• [WHAT TO WORK ON]
Using the records below, copy every line that holds the string "xcount".

--*--

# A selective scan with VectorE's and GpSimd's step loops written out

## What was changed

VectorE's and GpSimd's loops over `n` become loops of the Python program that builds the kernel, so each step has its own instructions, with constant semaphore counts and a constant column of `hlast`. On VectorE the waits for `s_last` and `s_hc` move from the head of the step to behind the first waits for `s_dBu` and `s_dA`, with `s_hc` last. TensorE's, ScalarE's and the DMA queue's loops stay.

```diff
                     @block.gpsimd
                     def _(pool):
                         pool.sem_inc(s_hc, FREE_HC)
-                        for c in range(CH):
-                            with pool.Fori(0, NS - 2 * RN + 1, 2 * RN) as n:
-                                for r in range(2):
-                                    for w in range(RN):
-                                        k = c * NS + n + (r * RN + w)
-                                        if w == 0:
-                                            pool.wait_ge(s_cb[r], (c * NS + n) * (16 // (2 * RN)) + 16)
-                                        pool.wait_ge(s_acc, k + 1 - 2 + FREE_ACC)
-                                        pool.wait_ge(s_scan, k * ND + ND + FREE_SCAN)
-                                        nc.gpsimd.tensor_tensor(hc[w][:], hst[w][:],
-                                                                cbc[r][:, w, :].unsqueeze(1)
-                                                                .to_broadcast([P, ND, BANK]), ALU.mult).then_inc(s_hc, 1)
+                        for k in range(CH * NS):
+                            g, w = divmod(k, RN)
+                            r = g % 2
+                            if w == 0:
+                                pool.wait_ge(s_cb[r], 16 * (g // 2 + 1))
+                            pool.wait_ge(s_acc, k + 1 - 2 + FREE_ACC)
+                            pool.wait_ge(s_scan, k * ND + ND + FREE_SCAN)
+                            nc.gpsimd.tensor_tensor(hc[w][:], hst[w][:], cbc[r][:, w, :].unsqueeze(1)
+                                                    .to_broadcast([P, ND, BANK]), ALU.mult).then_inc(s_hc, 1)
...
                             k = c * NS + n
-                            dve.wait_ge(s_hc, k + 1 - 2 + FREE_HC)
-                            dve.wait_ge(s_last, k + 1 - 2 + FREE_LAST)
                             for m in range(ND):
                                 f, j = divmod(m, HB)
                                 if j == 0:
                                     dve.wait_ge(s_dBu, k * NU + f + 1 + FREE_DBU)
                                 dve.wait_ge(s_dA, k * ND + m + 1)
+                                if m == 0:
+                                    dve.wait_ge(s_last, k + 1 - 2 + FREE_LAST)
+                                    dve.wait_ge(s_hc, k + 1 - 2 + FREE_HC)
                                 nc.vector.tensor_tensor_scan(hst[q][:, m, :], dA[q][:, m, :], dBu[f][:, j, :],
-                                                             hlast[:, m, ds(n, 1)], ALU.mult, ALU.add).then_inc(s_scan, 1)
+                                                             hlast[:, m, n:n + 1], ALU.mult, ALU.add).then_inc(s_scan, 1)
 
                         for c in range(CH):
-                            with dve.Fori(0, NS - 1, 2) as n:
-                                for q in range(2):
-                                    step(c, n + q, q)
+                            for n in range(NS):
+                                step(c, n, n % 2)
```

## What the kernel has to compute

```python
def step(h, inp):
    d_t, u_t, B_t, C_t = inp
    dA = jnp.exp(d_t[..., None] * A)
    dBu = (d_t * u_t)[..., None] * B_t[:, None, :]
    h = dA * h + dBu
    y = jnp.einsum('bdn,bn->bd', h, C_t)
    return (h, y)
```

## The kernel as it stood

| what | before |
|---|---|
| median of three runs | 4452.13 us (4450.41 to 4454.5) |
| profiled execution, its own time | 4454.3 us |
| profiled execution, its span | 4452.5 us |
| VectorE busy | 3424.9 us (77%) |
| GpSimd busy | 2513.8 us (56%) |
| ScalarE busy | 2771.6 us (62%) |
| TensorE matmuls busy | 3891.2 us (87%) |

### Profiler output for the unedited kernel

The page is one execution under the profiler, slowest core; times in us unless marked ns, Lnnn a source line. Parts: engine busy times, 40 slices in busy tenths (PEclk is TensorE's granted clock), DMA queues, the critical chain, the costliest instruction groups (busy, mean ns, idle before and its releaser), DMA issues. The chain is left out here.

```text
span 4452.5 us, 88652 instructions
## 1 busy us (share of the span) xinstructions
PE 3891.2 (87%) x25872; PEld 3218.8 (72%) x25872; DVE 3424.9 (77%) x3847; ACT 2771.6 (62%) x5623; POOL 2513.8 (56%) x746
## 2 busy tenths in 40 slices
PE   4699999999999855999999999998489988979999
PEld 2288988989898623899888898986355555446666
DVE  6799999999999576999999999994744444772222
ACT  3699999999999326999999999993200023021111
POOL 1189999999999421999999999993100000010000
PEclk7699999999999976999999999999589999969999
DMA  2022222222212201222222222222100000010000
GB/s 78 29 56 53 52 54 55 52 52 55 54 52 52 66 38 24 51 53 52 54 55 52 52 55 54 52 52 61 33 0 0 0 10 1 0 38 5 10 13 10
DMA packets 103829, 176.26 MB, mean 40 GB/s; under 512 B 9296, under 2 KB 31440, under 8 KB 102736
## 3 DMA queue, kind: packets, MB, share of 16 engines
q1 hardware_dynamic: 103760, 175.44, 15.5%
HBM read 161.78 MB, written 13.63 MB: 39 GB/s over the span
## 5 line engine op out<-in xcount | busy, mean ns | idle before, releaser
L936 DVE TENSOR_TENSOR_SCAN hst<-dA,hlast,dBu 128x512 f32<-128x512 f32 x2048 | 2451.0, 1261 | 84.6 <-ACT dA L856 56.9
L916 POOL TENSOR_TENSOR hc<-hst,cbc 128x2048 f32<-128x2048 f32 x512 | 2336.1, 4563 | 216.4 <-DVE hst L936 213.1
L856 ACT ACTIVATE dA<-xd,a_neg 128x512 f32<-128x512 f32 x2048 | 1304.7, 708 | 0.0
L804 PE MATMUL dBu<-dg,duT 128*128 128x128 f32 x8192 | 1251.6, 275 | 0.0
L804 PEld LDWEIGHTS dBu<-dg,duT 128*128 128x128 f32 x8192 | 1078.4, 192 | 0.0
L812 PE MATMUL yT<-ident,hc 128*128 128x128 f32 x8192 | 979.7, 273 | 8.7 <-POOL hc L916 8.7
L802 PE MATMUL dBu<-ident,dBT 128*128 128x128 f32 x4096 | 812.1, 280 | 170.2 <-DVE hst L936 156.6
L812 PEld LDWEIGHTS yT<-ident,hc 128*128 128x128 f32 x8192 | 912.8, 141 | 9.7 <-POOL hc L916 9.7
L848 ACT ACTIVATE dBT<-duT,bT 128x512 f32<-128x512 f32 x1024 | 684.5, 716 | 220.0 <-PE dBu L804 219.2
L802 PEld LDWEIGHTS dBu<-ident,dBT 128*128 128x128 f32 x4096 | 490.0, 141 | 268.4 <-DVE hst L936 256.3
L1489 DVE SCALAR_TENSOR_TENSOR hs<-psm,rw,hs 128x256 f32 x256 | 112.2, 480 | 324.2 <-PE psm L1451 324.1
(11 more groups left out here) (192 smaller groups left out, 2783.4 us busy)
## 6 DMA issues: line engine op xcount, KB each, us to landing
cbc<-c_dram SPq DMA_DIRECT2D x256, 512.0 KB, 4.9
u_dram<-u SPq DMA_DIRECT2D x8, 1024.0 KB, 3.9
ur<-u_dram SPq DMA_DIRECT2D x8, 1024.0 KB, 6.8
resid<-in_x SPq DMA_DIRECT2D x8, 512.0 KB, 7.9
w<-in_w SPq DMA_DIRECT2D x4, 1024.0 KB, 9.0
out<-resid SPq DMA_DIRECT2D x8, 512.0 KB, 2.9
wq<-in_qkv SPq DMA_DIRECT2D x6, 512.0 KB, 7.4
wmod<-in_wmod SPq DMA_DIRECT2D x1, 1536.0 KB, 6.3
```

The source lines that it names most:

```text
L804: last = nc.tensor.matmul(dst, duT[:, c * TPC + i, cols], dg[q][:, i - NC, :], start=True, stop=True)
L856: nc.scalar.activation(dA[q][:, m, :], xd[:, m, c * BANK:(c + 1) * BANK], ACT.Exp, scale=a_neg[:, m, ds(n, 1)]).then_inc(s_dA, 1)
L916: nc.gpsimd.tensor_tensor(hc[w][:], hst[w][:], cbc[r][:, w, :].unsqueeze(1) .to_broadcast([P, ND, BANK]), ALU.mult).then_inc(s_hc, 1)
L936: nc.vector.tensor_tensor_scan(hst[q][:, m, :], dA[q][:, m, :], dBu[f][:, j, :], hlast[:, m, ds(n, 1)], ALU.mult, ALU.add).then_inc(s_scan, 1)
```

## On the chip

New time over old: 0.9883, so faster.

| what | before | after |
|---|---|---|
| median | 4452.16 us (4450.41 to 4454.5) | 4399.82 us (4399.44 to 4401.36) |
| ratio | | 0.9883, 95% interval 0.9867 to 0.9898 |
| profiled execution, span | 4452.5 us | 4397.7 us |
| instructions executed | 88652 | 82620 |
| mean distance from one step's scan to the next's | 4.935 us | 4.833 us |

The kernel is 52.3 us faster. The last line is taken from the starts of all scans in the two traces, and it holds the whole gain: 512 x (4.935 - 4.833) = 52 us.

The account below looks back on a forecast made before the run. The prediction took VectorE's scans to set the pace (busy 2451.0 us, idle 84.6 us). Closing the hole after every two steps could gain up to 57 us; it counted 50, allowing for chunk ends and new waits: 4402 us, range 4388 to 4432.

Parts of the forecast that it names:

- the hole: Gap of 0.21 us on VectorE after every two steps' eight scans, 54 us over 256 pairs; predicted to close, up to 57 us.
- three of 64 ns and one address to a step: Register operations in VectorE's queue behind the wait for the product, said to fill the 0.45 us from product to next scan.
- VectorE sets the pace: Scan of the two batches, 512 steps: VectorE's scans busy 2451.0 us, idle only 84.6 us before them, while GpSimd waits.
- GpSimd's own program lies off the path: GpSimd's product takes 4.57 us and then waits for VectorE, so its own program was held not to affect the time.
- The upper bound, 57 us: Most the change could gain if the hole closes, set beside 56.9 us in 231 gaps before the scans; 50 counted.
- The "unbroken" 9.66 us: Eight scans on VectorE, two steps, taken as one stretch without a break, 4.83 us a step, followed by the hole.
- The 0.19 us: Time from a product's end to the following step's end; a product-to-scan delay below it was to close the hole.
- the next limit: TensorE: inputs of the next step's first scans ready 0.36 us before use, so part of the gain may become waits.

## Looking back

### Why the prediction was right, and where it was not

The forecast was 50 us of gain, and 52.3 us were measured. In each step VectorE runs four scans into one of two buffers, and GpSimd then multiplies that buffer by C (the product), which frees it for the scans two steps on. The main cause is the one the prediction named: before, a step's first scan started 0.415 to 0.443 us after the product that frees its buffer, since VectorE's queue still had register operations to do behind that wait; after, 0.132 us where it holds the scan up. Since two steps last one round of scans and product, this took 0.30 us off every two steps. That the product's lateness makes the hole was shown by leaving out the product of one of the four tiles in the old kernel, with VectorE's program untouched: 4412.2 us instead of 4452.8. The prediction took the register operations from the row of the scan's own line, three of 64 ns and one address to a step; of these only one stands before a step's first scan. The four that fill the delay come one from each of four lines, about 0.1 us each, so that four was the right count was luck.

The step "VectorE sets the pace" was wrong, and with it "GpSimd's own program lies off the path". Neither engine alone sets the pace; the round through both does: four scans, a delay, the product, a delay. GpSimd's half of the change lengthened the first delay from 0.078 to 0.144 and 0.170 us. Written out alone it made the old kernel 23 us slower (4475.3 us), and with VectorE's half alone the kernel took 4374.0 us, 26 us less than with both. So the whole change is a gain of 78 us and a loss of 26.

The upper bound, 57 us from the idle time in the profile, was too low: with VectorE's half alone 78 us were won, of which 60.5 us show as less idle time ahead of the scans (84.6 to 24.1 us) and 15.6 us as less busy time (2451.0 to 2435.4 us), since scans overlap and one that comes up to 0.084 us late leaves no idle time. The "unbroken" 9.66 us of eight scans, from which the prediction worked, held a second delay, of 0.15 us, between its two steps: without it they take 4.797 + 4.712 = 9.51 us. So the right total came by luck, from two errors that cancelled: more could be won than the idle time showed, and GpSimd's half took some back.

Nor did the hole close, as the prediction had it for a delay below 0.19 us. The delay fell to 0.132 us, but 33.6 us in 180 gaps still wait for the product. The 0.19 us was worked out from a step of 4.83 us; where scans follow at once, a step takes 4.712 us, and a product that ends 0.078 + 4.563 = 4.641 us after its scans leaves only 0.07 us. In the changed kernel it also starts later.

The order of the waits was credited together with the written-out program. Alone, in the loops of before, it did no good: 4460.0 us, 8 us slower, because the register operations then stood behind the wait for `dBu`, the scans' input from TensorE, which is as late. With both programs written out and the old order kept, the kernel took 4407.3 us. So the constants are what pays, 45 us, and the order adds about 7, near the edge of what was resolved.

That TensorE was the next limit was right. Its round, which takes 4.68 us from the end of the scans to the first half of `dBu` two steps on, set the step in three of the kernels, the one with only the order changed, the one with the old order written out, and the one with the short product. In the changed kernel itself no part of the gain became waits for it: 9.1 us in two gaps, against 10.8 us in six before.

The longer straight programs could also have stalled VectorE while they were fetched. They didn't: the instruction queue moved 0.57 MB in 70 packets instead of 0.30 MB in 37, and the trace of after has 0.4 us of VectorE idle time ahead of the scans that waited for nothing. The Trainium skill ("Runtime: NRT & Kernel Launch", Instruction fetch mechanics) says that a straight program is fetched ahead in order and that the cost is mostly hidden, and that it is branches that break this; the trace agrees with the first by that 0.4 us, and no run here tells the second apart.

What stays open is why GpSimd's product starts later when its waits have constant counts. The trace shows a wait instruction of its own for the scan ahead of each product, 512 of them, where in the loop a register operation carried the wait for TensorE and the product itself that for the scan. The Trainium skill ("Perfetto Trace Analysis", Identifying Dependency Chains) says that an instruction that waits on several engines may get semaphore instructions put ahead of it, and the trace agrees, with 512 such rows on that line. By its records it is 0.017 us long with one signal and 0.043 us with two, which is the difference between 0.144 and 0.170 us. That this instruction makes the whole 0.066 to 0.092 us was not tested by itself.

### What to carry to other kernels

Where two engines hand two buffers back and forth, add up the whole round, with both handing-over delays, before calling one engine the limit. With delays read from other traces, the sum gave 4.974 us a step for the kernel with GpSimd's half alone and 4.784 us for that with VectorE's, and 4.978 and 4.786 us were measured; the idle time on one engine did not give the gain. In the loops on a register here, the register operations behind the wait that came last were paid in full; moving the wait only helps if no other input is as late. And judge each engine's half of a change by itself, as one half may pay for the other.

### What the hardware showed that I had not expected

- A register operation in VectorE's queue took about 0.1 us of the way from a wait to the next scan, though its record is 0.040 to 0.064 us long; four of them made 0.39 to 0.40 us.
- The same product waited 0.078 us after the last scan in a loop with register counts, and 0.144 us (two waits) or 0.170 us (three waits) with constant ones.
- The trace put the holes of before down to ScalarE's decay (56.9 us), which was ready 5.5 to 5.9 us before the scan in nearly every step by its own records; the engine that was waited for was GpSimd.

--*--

• [ANSWER SECTION]
## 5 line engine op out<-in xcount | busy, mean ns | idle before, releaser
## 6 DMA issues: line engine op xcount, KB each, us to landing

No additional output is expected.